「じゃあ…中村君、緩奈のこと送ってってあげて。もう半分寝てるようなもんだし。」
「え、いいのかな…一応初対面だし…」
「いいよー。はい、住所これね。気を付けてね。緩奈に変なことしたら私が怒るよ?」
「ありがと。…じゃあお先に。2人も仲良くね。よいしょ…緩奈ちゃん靴履ける?」
「靴くらい履けますよ~!さぁもう一軒だ~!」
「えぇ?…もう…飲んじゃだめだよ」
うとうとしている緩奈の肩を持ちながら店から出ていく中村君。
2人もって、どういう意味なの中村君?
緩奈はいつもなら酔わないのに。今日は何かあったのかも知れない。
私のことばかり心配してくれて…。
きっと中村君が私の代わりに相談相手になってくれていたのだろう。
「い、行っちゃったね…。」
「あぁ。…俺らも出るか。」
「…うん。」
お会計を済ませて、さっきよりも少しだけ寒くなった外に出る。
中村君の最後の言葉のことがあるせいか、少しだけ気まずい。
いかんいかん。
ただでさえ先輩と気まずいのに、藤崎とまでこんなことになったら会社に行くのがさらに億劫になってしまう。

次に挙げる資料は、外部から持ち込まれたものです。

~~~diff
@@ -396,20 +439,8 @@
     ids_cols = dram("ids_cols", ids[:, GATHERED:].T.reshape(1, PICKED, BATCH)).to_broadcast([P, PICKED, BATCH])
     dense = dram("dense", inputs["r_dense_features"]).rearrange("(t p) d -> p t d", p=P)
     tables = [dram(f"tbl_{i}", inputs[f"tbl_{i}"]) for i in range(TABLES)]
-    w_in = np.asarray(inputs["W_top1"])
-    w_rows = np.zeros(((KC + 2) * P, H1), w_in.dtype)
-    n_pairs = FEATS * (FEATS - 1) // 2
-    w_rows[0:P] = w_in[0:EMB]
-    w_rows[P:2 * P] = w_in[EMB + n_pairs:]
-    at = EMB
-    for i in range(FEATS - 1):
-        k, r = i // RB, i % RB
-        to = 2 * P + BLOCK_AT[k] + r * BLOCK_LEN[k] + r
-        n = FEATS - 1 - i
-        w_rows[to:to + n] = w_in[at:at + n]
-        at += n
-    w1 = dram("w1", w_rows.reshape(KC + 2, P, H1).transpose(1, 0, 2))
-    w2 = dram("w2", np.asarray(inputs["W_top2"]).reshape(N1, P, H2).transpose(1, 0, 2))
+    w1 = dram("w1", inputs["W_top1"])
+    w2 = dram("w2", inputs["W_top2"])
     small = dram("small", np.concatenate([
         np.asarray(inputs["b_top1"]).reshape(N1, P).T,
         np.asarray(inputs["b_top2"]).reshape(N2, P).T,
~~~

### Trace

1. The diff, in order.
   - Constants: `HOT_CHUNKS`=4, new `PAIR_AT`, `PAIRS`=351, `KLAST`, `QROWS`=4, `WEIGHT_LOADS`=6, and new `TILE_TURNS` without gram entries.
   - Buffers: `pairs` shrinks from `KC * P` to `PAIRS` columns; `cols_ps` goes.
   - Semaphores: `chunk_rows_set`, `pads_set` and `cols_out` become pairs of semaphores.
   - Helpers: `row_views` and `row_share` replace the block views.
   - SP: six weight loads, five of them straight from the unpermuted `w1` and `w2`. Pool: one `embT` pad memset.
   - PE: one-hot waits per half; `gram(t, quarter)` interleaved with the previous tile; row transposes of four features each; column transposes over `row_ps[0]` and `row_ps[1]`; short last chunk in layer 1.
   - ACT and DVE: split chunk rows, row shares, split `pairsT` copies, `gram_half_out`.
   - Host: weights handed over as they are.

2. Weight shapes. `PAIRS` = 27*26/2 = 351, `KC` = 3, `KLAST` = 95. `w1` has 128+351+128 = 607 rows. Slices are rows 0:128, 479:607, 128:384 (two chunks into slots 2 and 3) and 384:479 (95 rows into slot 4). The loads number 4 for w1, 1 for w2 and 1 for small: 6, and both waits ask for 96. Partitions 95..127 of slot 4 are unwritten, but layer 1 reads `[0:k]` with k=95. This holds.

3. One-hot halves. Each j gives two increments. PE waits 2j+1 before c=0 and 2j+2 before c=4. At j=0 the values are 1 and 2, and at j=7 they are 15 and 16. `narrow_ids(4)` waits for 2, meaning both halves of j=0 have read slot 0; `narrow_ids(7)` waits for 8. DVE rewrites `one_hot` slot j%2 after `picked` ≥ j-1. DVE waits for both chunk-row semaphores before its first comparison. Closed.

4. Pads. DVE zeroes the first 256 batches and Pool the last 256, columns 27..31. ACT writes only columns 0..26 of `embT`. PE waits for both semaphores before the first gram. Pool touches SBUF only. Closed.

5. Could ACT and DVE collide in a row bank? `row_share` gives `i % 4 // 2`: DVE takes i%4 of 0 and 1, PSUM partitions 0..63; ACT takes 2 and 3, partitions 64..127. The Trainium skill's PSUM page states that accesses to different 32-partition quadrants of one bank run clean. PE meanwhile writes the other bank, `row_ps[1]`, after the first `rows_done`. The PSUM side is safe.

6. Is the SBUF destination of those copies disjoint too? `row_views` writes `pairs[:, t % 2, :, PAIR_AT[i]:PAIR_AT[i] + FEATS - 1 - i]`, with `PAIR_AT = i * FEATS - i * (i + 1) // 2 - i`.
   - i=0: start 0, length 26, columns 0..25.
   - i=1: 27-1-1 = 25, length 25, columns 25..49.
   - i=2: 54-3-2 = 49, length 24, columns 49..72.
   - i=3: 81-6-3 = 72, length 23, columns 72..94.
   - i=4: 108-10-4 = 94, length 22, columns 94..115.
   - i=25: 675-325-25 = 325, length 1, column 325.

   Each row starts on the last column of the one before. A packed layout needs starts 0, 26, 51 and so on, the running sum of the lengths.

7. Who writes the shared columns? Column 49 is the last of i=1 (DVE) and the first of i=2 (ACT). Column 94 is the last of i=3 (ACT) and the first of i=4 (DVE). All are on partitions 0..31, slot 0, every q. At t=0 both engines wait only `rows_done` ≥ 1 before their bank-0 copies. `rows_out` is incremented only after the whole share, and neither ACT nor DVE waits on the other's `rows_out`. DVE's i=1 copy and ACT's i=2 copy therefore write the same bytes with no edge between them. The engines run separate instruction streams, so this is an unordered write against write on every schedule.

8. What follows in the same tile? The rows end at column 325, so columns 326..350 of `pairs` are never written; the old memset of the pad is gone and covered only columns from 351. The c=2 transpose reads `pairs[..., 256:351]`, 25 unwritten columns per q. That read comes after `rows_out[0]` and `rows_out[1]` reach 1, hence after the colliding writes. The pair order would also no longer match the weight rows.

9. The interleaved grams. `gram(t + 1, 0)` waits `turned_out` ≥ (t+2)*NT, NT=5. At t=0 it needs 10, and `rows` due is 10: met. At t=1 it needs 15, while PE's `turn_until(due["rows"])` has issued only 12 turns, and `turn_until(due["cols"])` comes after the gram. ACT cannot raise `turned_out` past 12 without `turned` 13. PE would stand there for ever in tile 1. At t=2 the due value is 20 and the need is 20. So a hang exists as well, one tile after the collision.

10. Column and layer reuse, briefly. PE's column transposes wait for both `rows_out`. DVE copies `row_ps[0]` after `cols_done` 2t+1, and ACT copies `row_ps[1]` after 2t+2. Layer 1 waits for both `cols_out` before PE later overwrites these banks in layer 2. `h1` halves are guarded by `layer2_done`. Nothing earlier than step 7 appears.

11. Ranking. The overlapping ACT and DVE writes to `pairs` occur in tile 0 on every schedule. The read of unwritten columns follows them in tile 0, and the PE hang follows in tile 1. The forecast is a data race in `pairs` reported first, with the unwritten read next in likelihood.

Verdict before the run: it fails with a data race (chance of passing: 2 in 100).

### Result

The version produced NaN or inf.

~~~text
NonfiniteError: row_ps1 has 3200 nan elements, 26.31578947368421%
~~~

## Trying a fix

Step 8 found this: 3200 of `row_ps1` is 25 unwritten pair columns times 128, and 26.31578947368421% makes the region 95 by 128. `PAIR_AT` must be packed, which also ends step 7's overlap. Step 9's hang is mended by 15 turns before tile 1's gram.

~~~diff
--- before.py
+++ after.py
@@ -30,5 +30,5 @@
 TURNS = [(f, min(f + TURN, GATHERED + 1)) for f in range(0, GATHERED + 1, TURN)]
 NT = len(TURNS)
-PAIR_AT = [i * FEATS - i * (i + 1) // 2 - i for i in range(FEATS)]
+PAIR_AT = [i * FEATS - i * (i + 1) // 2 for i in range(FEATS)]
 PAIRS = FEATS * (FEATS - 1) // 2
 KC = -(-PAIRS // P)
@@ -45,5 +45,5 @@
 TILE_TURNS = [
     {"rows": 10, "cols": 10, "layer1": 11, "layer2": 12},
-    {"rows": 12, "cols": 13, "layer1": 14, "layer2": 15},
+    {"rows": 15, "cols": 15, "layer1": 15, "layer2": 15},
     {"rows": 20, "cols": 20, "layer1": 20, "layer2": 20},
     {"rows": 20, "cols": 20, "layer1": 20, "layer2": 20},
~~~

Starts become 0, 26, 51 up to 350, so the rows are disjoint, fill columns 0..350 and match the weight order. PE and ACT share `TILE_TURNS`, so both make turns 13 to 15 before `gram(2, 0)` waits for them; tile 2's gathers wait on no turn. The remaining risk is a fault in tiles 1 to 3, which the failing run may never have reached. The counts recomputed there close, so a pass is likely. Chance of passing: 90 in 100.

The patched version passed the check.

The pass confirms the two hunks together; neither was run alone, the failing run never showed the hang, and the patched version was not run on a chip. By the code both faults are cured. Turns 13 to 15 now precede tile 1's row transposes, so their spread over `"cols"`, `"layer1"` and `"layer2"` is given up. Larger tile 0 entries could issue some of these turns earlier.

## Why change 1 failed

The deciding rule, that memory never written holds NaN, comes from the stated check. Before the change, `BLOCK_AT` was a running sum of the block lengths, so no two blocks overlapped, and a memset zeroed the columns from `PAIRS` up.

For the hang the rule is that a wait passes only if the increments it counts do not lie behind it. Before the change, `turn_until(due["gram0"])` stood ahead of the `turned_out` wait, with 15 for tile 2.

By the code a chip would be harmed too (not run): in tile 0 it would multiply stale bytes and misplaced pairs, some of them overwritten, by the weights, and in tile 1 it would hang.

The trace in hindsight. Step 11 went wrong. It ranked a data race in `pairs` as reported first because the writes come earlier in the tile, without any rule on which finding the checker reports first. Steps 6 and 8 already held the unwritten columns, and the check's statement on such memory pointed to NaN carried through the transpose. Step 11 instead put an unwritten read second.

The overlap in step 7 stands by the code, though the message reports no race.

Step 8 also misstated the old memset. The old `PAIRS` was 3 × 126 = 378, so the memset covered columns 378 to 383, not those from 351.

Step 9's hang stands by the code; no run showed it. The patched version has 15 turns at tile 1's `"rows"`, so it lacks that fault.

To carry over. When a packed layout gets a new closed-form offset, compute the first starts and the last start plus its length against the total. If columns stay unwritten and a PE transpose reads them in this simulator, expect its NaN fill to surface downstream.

「なぁ。俺まだ飲み足りないんだけど、飲みなおしていい?」
「藤崎そんなにお酒強かったっけ?…じゃあ、あの路地のとこ行く?料理が美味しいって噂が…」
「さっきは…あんまり飲めなかったんだよ。そこでいいや。行くぞ。」
最初の方は何を言ってるか聞き取れなかった。
1歩先を歩く藤崎についていく。
そういえば2人で何かするのってこの間のプレゼン以来だなぁ。
肩幅の広い後姿を見て、やっぱり男の人だなぁ…と思う。